Source records:
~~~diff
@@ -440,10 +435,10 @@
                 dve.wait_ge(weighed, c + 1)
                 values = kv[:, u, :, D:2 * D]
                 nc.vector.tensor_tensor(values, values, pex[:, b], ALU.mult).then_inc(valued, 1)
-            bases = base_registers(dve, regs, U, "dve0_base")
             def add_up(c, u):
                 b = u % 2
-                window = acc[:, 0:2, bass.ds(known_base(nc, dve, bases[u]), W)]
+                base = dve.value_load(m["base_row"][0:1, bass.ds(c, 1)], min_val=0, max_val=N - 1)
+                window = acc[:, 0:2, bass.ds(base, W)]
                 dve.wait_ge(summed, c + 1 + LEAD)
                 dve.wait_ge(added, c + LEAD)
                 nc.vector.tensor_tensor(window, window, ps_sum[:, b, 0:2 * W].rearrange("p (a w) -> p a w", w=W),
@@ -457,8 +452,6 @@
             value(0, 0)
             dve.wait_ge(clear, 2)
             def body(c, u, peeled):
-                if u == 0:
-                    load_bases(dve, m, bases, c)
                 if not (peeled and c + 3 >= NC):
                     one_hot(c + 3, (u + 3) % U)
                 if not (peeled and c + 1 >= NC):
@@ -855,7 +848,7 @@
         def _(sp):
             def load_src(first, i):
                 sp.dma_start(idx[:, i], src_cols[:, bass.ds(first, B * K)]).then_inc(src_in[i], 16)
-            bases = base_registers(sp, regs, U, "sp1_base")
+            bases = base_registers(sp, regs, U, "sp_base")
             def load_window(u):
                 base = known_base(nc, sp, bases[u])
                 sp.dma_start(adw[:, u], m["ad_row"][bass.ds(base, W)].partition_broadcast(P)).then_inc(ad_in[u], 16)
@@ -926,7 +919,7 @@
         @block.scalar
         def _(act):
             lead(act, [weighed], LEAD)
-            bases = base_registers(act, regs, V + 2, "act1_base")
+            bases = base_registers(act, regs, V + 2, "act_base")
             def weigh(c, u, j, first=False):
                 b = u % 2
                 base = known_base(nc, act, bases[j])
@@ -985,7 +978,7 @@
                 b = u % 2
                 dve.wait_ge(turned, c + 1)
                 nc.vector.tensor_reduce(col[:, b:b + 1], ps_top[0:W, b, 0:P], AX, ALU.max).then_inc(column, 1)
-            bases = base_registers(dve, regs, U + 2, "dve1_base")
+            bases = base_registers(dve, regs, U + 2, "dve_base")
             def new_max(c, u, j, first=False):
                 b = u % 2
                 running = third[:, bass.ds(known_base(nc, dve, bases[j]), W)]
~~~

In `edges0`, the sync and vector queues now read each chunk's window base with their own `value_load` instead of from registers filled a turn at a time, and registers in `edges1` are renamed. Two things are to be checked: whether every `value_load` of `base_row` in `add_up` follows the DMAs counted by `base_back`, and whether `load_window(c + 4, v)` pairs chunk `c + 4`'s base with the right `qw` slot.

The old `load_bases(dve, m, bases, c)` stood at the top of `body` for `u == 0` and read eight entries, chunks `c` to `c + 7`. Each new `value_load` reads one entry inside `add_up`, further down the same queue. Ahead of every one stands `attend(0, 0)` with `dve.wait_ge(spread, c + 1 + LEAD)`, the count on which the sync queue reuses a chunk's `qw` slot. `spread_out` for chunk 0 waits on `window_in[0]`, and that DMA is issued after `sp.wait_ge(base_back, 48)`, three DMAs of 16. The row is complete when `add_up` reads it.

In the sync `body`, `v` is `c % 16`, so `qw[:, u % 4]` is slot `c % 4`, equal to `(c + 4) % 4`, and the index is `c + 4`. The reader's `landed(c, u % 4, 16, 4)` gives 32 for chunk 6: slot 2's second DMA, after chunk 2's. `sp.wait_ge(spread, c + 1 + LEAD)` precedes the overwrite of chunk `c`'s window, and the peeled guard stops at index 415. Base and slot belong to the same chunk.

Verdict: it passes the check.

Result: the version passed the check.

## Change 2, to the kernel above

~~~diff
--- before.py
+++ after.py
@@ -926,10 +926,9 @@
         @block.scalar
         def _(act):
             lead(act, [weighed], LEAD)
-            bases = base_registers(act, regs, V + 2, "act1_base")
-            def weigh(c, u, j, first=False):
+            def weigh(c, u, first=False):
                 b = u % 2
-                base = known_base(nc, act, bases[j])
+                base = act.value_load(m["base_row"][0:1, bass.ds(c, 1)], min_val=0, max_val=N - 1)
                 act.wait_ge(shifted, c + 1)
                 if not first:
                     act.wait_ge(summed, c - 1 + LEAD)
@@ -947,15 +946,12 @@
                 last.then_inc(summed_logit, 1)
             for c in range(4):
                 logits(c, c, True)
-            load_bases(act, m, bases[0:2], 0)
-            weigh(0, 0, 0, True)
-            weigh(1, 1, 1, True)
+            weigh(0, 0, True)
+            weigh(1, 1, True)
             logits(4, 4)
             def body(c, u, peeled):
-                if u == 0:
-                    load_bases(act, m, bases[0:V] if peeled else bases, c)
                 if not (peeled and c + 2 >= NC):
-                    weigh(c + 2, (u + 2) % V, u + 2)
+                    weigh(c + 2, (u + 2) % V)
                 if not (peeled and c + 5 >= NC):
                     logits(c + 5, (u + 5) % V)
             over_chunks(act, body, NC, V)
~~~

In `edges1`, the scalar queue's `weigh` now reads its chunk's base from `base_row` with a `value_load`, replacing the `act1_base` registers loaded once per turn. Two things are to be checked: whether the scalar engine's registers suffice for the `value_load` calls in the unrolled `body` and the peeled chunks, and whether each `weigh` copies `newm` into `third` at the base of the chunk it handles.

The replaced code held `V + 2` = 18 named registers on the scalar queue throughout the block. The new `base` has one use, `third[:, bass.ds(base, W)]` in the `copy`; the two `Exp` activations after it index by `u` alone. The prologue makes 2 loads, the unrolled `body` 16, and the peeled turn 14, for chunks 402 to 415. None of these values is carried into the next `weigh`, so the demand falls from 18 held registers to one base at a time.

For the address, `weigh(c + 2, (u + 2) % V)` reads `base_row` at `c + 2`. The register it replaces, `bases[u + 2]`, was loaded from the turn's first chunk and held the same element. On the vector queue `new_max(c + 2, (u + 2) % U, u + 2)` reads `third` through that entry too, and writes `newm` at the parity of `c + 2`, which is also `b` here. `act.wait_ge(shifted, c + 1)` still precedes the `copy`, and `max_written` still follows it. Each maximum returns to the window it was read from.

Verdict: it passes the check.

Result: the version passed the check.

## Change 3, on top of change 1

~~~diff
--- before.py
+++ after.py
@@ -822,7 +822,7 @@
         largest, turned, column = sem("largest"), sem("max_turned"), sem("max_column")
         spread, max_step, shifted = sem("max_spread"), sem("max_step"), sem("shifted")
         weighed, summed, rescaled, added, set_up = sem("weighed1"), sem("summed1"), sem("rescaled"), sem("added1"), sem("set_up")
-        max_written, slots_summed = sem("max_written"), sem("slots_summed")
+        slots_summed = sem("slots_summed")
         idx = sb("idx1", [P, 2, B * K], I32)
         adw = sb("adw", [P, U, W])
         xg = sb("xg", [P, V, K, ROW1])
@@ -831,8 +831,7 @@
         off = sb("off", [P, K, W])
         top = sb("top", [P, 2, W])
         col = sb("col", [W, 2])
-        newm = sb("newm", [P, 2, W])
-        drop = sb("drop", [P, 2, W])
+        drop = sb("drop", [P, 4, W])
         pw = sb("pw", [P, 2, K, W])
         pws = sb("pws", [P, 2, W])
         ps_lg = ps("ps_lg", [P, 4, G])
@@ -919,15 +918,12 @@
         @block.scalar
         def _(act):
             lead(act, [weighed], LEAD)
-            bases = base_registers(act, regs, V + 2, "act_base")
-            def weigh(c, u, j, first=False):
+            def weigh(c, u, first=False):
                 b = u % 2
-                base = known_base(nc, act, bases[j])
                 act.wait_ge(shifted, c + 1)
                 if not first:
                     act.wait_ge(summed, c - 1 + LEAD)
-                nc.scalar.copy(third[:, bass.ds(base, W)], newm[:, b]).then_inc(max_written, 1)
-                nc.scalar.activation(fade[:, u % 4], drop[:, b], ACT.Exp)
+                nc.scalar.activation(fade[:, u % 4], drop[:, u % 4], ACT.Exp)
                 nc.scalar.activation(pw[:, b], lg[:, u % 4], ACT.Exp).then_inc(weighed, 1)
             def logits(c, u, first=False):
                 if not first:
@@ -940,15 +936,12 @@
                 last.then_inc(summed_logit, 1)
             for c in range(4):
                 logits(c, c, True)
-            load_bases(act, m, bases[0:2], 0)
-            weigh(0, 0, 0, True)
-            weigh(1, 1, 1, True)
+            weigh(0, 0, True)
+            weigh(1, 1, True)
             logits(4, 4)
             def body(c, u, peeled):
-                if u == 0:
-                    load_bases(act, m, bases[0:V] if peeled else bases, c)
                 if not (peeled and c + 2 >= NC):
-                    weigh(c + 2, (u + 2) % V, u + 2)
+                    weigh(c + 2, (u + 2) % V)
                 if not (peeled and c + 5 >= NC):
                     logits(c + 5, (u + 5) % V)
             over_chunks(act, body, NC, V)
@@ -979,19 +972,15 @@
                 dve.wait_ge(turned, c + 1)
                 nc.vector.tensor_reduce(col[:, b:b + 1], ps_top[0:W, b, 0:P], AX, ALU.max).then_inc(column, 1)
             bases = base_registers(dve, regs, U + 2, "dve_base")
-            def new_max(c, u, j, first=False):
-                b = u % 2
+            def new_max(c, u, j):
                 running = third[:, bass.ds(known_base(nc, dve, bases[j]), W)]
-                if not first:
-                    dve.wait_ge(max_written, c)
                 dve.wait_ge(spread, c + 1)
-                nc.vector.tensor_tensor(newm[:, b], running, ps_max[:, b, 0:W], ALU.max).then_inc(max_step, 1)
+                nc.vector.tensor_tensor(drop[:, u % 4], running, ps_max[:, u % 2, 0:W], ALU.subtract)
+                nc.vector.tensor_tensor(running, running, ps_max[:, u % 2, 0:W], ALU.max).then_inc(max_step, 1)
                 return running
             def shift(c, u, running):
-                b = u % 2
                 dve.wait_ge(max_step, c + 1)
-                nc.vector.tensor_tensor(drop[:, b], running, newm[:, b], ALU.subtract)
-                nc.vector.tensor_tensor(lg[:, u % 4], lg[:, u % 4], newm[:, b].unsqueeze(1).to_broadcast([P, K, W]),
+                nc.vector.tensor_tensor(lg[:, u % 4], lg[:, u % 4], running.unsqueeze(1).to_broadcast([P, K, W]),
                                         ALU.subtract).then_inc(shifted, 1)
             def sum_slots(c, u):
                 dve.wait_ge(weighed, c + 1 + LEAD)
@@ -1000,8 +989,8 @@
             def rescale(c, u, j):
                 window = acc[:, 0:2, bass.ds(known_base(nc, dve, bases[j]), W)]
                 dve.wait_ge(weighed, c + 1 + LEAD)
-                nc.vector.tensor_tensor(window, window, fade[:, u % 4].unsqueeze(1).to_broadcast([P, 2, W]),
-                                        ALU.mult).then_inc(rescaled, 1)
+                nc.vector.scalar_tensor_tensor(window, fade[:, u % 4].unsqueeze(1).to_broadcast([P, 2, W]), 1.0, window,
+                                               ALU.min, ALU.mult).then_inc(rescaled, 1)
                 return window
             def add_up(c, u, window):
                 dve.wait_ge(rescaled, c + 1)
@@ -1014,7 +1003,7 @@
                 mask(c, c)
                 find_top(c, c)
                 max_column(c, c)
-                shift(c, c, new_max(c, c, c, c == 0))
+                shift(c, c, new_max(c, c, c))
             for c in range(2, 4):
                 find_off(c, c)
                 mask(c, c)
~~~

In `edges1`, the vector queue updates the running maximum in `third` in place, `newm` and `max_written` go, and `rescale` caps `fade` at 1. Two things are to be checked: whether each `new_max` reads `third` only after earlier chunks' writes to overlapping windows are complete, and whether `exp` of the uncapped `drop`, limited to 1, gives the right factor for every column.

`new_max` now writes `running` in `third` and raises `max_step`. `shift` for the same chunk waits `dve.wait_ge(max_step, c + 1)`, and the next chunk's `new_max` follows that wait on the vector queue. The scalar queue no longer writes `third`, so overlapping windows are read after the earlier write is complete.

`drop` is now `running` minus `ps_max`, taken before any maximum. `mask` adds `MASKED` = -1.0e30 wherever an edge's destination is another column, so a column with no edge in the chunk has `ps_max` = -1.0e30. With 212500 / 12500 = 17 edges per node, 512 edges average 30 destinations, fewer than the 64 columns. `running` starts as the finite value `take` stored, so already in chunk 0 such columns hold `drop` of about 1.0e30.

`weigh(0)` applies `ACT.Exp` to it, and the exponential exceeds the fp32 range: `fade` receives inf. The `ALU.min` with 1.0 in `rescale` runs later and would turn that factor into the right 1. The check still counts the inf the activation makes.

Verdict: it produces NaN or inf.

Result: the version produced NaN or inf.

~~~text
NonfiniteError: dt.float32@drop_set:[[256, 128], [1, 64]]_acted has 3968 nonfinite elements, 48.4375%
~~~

EXERCISE INSTRUCTIONS:
Where a line in the records above contains the string "sync", copy that line.

PROBLEM SOLUTION:
In `edges0`, the sync and vector queues now read each chunk's window base with their own `value_load` instead of from registers filled a turn at a time, and registers in `edges1` are renamed. Two things are to be checked: whether every `value_load` of `base_row` in `add_up` follows the DMAs counted by `base_back`, and whether `load_window(c + 4, v)` pairs chunk `c + 4`'s base with the right `qw` slot.
The old `load_bases(dve, m, bases, c)` stood at the top of `body` for `u == 0` and read eight entries, chunks `c` to `c + 7`. Each new `value_load` reads one entry inside `add_up`, further down the same queue. Ahead of every one stands `attend(0, 0)` with `dve.wait_ge(spread, c + 1 + LEAD)`, the count on which the sync queue reuses a chunk's `qw` slot. `spread_out` for chunk 0 waits on `window_in[0]`, and that DMA is issued after `sp.wait_ge(base_back, 48)`, three DMAs of 16. The row is complete when `add_up` reads it.
In the sync `body`, `v` is `c % 16`, so `qw[:, u % 4]` is slot `c % 4`, equal to `(c + 4) % 4`, and the index is `c + 4`. The reader's `landed(c, u % 4, 16, 4)` gives 32 for chunk 6: slot 2's second DMA, after chunk 2's. `sp.wait_ge(spread, c + 1 + LEAD)` precedes the overwrite of chunk `c`'s window, and the peeled guard stops at index 415. Base and slot belong to the same chunk.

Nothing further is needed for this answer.